The statements of the prisoners increased their fears of the overland route, but determining rather to die sword in hand than to pine away with hunger, they at once resolved upon their design. Running all the vessels ashore but the galley and piraguas, which would take them from the island to the mainland, leaving no other means of escape to the timorous, they formed four companies of seventy men, choosing ten men from each as a forlorn hope, to be relieved every morning. Those who were lamed were to have, as formerly, 1000 pieces of eight, the horses were to be kept for the crippled and wounded. The stragglers who were wounded were to have no reward, whilst violence, cowardice, and drunkenness were to be punished. While maturing their plans, a Spanish vessel approached, and anchoring, began to fire at the grounded vessels, and soon put them out of a condition to sail. Afraid of losing their piraguas, the Buccaneers sent their prisoners and baggage to some flats behind the island. The next day, the Frenchmen, sheltering themselves behind the rocks that ran out to the sea, kept the vessel at a distance; but now afraid of total destruction, the Buccaneers sent 100 men to the continent at night to secure horses, and wait for them at a certain port. On the next day, the Spanish ship took fire, and put out to sea to extinguish the flames. The next day the Buccaneers escaped by a stratagem. Having spent the whole night in hammering the vessel, as if careening, to prevent all suspicion of their departure, they charged all their guns, grenades, and four pieces of cannon, and tied to them pieces of lighted matches of various lengths, in order to keep up an alarm throughout the night. In the twilight they departed as secretly as they could, the prisoners carrying the surgeons' medicines, the carpenters' tools, and the wounded men.

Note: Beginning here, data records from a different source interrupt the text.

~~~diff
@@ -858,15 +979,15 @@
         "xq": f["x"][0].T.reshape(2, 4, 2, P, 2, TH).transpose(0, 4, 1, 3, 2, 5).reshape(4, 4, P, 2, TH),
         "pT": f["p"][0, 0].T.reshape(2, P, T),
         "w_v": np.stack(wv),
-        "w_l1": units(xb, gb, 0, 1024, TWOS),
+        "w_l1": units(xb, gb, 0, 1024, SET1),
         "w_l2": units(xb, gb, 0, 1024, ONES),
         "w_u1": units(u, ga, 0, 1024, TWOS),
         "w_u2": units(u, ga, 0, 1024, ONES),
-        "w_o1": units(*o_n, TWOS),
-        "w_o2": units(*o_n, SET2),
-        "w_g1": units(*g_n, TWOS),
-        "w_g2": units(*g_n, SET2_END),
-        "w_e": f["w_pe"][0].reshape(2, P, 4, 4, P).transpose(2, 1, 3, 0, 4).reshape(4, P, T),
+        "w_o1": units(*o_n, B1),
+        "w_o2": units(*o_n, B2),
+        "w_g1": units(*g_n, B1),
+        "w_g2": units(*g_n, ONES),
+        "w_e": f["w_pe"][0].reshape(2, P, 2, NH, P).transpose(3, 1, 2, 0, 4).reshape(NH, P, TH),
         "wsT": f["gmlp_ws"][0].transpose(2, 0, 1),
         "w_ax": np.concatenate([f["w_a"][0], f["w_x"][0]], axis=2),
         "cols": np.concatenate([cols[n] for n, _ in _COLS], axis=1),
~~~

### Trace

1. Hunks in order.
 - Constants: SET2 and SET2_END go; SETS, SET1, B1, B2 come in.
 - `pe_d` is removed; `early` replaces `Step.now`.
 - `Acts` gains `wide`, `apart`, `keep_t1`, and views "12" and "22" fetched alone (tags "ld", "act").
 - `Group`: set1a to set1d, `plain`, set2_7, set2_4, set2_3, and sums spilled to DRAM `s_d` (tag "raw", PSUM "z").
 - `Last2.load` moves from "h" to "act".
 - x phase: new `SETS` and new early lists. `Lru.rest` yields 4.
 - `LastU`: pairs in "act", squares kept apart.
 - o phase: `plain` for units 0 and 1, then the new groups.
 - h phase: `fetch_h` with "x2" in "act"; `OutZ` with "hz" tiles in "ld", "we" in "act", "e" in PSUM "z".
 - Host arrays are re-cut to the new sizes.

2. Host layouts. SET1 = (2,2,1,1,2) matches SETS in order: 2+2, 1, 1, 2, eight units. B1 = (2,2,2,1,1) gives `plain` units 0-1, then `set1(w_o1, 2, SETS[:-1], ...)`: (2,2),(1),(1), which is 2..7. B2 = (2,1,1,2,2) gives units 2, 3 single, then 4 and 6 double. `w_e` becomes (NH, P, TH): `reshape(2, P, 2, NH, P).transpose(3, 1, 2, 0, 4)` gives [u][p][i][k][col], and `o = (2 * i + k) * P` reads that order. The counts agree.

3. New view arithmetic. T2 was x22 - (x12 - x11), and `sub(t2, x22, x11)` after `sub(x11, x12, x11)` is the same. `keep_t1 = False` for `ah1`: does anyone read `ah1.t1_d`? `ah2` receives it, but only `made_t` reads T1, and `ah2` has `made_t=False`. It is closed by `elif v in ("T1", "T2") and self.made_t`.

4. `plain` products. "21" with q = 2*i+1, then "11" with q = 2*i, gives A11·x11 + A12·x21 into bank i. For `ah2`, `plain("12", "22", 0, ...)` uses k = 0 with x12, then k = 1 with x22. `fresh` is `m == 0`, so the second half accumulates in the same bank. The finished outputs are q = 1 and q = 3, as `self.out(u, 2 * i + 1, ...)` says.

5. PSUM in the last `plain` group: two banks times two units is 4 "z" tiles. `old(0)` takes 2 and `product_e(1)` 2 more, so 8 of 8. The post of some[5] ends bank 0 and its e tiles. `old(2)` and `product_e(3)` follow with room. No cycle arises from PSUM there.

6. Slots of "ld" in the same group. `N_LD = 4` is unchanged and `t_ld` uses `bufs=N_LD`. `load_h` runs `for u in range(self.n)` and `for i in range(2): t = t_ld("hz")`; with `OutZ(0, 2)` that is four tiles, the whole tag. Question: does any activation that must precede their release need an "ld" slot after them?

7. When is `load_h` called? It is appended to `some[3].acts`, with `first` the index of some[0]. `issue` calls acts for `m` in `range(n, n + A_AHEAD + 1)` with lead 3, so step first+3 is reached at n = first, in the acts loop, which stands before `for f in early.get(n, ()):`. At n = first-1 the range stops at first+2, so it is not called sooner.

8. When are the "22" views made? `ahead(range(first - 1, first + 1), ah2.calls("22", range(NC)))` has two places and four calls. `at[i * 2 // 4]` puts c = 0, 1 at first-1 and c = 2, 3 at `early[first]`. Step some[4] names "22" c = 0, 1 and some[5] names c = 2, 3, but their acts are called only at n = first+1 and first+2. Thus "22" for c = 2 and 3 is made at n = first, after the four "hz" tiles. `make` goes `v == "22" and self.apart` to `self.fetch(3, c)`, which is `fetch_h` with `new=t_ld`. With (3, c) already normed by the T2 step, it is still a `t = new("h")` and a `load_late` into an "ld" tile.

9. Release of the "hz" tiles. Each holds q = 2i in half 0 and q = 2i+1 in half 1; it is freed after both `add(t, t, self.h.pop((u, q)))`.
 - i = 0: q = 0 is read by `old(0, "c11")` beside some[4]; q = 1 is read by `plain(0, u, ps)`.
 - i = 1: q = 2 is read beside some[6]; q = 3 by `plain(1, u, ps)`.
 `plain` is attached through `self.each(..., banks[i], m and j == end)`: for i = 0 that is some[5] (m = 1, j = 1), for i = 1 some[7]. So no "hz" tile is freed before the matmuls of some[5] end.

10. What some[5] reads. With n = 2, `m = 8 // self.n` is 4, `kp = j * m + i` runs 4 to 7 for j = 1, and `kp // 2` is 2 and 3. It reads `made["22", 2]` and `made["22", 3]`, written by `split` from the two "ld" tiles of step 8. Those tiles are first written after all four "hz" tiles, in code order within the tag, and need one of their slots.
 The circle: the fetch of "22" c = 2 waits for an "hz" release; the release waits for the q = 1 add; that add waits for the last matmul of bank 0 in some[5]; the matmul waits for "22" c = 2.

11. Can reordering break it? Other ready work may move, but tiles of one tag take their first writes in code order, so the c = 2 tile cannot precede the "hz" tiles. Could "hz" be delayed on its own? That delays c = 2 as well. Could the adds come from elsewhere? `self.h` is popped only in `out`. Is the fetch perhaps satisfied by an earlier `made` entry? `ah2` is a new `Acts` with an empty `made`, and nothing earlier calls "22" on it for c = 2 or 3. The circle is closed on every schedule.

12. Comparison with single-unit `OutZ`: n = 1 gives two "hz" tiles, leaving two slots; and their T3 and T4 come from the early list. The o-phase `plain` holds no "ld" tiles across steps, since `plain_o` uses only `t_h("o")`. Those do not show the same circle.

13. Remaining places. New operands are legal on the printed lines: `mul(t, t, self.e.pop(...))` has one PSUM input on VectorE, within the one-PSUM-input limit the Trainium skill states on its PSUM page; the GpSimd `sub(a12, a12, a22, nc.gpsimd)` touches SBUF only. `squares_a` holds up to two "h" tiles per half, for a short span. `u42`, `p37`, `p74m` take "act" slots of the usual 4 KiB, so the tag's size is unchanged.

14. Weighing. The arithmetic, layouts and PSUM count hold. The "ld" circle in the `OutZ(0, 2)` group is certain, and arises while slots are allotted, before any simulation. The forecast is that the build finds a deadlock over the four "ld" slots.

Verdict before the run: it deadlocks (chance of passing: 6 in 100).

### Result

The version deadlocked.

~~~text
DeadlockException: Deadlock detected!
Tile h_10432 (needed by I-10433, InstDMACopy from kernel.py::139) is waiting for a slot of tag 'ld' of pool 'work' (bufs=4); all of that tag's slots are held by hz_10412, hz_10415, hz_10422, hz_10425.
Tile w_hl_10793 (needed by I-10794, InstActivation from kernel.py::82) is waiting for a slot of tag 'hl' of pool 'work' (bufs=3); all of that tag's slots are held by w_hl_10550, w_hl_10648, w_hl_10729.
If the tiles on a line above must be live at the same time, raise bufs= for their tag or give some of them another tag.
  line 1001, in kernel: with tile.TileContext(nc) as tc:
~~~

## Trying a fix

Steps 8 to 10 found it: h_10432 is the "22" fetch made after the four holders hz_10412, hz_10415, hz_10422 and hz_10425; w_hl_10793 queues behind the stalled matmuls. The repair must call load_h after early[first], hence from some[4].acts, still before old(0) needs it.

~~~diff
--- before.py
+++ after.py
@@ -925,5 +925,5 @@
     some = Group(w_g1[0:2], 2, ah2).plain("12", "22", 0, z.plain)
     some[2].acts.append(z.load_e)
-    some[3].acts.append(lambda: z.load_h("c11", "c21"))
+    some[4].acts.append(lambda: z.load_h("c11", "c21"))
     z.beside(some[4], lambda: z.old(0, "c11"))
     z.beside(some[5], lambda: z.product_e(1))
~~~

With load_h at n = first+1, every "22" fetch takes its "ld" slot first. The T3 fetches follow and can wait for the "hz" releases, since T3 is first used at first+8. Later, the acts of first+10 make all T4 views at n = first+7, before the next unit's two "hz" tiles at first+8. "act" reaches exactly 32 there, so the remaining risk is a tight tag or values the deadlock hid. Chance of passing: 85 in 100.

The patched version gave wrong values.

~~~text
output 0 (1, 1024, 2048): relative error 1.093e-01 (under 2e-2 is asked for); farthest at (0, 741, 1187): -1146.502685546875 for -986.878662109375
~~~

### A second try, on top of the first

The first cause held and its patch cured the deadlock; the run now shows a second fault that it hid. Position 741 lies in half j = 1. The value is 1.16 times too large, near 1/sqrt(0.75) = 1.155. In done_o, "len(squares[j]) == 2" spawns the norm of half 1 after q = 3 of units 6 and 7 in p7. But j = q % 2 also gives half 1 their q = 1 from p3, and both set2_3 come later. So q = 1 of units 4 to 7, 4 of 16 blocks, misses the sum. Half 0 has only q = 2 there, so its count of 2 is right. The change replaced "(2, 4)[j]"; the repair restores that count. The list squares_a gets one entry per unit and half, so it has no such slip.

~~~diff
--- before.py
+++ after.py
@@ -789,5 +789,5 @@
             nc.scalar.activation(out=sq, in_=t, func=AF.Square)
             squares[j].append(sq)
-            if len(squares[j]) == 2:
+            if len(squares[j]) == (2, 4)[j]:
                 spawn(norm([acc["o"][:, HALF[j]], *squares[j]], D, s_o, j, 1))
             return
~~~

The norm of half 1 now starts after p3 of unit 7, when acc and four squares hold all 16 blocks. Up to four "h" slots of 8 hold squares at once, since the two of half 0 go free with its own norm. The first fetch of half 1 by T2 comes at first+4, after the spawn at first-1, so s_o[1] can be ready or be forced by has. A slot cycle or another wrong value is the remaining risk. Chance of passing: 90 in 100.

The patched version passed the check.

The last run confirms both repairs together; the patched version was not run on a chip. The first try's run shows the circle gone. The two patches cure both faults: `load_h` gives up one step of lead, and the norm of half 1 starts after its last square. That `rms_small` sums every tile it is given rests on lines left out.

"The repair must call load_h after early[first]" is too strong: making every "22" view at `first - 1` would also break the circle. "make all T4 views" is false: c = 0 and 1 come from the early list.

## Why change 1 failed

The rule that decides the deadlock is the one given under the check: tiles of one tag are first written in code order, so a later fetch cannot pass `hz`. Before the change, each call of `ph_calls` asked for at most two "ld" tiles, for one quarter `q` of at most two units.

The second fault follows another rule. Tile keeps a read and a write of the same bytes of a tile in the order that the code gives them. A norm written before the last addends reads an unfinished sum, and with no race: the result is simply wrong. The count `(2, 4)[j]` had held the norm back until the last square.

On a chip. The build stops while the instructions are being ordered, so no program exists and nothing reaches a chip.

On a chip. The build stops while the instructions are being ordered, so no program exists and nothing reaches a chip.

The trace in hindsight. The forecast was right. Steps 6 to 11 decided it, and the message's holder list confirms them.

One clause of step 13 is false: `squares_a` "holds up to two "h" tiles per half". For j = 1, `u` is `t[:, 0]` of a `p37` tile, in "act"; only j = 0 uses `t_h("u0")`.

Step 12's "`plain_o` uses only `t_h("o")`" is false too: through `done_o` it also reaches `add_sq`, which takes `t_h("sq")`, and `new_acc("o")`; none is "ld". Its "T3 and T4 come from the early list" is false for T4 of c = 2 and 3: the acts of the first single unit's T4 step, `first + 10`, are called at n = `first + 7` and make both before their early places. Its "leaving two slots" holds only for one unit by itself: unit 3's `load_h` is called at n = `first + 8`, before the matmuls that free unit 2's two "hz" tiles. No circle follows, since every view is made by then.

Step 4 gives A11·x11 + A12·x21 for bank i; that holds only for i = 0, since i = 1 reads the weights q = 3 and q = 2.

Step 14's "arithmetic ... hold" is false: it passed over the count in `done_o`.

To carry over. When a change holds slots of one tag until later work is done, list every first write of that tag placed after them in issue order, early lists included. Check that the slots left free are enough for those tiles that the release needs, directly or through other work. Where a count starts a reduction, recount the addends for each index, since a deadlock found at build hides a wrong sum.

On the 1st of January, 1688, the Buccaneers arrived on the continent. On the evening of the same day the men joined them with sixty-eight horses and several prisoners, all of whom dissuaded them in vain from attempting to go by Segovia, where the Spaniards were fully alarmed. The men, nothing deterred, packed up each his charge, and thrust their silver and ammunition into bags. Those who had too much to carry, gave it to those who had lost theirs by gaming, promising them half "in case it should please God to bring them safe to the North Sea." Ravenau de Lussan tells us his charge was lighter but not less valuable than the others, as he had converted 30,000 pieces of eight into pearls and precious stones. "But as the best part of this," he says, "was the product of luck I had at play, some of those who had been losers, as well in playing against me as others, becoming much discontented at their losses, plotted together to the number of seventeen or eighteen, to murder those who were richest amongst us. I was so happy as to be timely advertised of it by some friends, which did not a little disquiet my mind, for it was a very difficult task for a man, during so long a journey, to be able to secure himself from being surprised by those who were continually in the same company, and with whom we must eat, drink, and sleep, and who could cut off whom they pleased of us in the conflicts they might have with the Spaniards, by shooting us in the hurry." To frustrate this scheme, Ravenau therefore divided his treasure among several men, and by this means removed a weight both from his mind and body.

On the 2nd of January, after having said prayers and sunk their boats, the Buccaneers set out, resting at noon at a hatto. On the 4th they lay on a mountain plateau, the Spaniards visible on their flanks and rear. On the 5th the barricades began, and on the 6th, at an estantia, they found the following letter lying on a bed in the hall: "We are very glad that you have made choice of our province for your passage homewards, but are sorry you are not better laden with silver; however, if you have occasion for mules we will send them to you. We hope to have the French General Grogniet very quickly in our power, so we will leave you to judge what will become of his soldiers."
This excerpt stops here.